プロローグ 「ノマド・トーキョー」という生活実験
第1章 「セルフデザイン」(しなやかさは「多面性」から生まれる)
第2章 「ワークデザイン」(「つながり」が生む働き方)
第3章 「リビングデザイン」(デュアルライフ時代の「多拠点住まい術」)
第4章 大航海時代のキャリアデザイン
第5章 「あいだ」を行き来するするこれからの人生設計プロローグ 「ノマド・トーキョー」という生活実験

複数の自己を持つ

「複数の自己」というと大げさな話ですが、多くの人が複数の自己を持っています。異なる自己を持ち続けられることが必要なのではないかと感じました。本書には以下のように書かれています。

心理学的には、複数の自己を持っていた方が精神衛生上効果的であり、逆に一つの役割を演じる専業主婦のような立場は、うつになりやすいというデータがあります。これは何も多重人格者になるということではなく、自分の関わる世界をより多く持ち、可能性を広げられるように準備しておくことが大切だという意味です。

複数の自己を持つことで、自分の知らなかった自分を知ることができ、一つの自己に限界や悩みを抱えたときのリスクヘッジにもなってきます。

デュアルライフをすることで得られるもの

ソーシャルメディアに接していると何人かの方がすでにデュアルライフを送っています。中には郊外に家族が住んでいて仕事で都会に出ているという理由でデュアルライフを送ってい方もいらっしゃいますが、それだけはなないです。

一体なぜデュアルライフをするのでしょうか。本書では以下のようなことがあげられています。

1.拠点を変えることで複数のペルソナを保つ

複数の自己を持つことのメリットがあることを先に書きました。その自己を保つための手段として拠点を変えてみることを本書の中の人たちは行っています。平日都会の雑踏の中で働くときは仕事人としての顔、休日郊外で家族と過ごすときは父親としての顔または農業を営む人などのように使い分けることで複数の自己を保っています。

2.文化格差の是正

逆に郊外に住んでいる方からすれば、都会と行き来することで地方ではわからない都会の文化に接することもできます。現代であればネットで様々な情報は入ってきます。

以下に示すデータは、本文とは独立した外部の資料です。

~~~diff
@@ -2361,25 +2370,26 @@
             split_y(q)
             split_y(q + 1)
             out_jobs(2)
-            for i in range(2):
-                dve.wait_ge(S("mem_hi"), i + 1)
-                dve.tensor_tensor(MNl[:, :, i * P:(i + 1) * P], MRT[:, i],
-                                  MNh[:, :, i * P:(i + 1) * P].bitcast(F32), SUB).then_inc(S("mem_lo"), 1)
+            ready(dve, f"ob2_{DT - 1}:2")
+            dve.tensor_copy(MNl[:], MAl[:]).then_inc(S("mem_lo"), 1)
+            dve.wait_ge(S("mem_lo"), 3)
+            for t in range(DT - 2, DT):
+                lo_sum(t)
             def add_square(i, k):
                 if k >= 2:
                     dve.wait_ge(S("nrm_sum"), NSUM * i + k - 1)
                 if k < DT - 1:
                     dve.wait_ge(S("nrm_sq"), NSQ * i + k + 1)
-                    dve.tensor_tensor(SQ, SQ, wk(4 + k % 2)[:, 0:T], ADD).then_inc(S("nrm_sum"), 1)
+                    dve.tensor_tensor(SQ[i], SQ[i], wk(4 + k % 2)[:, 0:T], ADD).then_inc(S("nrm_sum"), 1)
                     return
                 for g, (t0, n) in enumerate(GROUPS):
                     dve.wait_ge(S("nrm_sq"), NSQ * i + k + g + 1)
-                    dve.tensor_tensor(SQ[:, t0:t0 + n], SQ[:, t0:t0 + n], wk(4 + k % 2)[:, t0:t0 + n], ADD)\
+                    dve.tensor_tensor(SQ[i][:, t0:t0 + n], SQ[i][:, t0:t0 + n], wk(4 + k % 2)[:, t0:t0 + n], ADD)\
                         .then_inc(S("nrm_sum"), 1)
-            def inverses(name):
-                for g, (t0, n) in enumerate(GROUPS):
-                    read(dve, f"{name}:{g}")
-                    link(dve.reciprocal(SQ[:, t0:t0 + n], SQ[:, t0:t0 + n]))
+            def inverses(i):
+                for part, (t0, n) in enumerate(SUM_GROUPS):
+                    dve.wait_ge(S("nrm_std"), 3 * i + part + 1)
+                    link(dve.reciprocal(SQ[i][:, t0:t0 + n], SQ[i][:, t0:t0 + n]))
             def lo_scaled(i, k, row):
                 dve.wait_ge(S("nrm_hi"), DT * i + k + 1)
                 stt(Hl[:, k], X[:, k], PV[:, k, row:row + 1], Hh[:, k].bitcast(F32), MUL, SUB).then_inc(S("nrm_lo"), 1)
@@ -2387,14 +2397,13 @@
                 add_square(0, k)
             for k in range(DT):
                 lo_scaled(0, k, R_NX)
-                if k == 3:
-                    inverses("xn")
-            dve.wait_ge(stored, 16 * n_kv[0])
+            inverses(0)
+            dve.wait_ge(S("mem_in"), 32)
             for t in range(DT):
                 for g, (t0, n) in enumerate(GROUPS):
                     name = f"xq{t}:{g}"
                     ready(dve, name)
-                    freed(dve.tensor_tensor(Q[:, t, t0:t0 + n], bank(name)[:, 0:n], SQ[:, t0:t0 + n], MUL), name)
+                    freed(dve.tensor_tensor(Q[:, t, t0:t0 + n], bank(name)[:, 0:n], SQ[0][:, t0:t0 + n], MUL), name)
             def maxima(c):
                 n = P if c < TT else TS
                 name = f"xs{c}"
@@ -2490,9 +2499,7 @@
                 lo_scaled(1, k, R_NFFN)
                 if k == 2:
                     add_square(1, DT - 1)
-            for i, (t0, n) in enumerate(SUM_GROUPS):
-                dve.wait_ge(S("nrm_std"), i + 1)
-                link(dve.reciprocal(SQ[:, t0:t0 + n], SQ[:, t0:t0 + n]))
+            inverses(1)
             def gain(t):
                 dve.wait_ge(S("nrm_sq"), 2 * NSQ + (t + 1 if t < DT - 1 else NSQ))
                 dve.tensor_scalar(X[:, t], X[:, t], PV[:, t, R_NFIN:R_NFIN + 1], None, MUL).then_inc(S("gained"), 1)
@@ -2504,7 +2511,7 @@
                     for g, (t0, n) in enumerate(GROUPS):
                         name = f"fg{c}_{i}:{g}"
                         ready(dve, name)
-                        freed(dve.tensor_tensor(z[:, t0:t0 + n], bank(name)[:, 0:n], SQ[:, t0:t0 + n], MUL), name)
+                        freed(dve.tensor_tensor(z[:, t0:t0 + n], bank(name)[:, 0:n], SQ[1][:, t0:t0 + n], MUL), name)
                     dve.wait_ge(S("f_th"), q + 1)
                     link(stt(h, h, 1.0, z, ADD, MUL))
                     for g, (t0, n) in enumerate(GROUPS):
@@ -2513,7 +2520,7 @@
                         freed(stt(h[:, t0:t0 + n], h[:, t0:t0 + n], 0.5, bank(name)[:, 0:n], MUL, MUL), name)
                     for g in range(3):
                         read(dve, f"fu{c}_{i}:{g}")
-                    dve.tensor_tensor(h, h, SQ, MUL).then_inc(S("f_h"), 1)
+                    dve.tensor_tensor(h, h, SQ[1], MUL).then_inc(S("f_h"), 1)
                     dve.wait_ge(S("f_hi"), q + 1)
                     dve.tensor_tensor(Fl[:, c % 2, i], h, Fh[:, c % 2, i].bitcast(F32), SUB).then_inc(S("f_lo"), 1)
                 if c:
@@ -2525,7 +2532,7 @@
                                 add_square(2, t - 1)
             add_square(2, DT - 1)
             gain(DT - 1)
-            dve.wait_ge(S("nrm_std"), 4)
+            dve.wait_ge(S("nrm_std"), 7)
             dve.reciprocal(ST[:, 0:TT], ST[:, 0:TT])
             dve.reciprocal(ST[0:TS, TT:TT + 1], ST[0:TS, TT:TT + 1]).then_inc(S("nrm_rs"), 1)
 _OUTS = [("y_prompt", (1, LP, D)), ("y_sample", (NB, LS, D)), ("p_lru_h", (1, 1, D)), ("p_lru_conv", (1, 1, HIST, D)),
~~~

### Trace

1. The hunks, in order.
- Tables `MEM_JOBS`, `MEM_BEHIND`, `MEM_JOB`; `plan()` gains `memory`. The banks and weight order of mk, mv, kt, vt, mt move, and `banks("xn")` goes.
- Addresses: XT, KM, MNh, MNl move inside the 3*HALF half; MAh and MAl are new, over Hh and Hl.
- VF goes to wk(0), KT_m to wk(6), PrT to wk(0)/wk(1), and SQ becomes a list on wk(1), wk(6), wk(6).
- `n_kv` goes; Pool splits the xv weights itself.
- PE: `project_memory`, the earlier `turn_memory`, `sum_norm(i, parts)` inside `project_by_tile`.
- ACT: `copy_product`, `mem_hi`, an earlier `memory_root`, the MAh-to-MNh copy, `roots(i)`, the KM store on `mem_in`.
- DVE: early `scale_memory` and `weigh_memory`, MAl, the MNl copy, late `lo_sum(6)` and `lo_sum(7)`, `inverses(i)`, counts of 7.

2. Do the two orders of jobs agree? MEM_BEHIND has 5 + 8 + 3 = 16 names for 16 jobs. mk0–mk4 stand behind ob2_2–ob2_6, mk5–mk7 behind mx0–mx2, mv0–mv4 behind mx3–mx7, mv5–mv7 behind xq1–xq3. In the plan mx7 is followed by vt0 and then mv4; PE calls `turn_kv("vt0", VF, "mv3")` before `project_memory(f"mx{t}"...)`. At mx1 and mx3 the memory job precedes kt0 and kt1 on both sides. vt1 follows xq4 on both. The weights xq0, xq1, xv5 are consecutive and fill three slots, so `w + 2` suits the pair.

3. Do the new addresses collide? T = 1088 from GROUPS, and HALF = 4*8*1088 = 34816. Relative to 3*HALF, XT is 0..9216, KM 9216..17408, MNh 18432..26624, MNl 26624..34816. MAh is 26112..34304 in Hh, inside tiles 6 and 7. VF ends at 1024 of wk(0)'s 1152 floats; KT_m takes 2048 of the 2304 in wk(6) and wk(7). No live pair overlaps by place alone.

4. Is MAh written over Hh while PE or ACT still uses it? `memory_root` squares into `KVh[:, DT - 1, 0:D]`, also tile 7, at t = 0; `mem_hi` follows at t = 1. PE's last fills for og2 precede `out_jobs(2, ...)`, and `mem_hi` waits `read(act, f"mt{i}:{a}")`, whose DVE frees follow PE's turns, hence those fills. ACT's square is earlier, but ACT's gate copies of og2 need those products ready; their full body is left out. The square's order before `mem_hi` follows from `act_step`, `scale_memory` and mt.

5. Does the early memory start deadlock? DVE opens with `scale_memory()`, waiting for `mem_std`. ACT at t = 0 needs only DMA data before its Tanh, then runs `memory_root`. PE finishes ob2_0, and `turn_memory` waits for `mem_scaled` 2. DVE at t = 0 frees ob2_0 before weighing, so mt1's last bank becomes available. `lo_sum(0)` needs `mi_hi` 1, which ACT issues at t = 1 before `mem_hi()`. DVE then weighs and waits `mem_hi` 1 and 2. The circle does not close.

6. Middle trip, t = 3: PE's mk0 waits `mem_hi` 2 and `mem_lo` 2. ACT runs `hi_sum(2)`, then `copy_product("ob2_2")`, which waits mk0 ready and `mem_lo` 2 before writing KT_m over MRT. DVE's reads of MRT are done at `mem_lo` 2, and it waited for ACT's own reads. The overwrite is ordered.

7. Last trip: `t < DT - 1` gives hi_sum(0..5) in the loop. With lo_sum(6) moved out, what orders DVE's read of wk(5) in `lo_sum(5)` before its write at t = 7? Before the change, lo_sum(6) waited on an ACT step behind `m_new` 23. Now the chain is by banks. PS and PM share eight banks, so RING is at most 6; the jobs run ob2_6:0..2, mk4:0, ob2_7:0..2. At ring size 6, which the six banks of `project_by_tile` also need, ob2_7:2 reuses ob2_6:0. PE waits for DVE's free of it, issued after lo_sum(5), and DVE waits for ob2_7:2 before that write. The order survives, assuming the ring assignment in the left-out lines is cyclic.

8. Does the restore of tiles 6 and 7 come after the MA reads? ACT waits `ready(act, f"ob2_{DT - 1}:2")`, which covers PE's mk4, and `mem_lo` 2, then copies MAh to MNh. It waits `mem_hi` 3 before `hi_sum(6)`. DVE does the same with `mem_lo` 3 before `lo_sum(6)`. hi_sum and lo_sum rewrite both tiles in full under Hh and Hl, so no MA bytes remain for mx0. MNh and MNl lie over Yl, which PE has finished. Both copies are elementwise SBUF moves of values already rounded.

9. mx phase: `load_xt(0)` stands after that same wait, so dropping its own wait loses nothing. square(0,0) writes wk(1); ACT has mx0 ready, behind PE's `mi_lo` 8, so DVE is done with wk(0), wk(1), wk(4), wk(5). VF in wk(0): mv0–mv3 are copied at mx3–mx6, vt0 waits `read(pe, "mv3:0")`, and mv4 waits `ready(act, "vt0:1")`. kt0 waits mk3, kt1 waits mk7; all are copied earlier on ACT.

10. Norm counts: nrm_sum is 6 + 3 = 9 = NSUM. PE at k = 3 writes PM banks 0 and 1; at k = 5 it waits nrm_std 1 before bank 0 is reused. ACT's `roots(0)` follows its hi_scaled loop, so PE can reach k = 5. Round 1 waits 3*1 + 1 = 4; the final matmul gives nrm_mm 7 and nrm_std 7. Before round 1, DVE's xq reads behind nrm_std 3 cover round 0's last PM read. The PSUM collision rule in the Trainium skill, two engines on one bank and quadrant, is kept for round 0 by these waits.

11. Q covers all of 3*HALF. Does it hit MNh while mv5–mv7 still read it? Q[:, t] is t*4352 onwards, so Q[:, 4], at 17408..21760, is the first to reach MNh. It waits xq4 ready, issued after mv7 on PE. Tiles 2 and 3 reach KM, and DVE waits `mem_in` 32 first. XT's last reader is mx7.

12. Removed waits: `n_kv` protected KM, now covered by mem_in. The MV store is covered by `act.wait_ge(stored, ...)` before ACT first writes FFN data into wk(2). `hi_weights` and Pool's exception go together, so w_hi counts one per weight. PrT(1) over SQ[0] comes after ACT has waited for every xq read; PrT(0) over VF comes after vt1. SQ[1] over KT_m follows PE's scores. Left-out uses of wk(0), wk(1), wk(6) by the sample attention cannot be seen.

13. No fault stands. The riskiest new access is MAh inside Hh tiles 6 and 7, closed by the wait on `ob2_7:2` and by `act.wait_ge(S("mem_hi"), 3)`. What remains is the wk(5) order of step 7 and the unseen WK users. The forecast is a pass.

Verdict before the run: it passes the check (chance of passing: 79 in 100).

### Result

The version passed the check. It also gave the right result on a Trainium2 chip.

ですが生の情報を得たいと思ったらそこに住んでみるのが一番です。観光で行くという方法もありますが、それだけでは観光地の情報だけが入ってきて暮らしまではわかりにくいものです。これはわたしの経験によるものです。わたしは鎌倉生まれで鎌倉で育ちました。鎌倉に訪れる観光客は大仏などの観光地に行き、わたしが住んでいるような住宅街にはきません。地元の文化を知るには住んだほうがわかることもあるものです。

大切なのは「選択」と「意思」

本書では「あいだ」という言葉が多くの場面で使われていました。自分の可能性を一つに限定せず、他を切り捨てず、その「あいだ」を行き来するという変幻自在な生活を行うことで折れにくい自分になります。そしてこれからのライフデザインにおいてそのようなしなやかさを持つことであるとしています。

自分の世界を限定せず、「あいだ」を行き来しながら偶然に対応できるようにしたいとしているのです。

そのようにすることでさまざまなライフデザインを実践し、選択と工夫によって自分にあったライフデザインを作り上げていく。それを自己決定していく上で困難に出会うこともあります。だからこそ、そこから充実感が得られるのです。

まとめ

本書のタイトルに「ライフデザイン」という言葉が入っています。広辞苑には「ライフデザイン」という言葉はありませんので、「生活設計」の意味によれば

目標を立て、それを達成するための暮らしの進め方。

とあります。

何か目標があることがライフデザインのように感じる意味です。

ですが、本書に登場した方々は決してそうとは限りません。むしろちょっとした興味や自信で行動した結果なった姿のように感じます。

本書の最後の方でクランボルツが出てきますが、あーこれなのかとここで発見させられました。偶然のように見つかった幸運に出会うために行動しているのだと。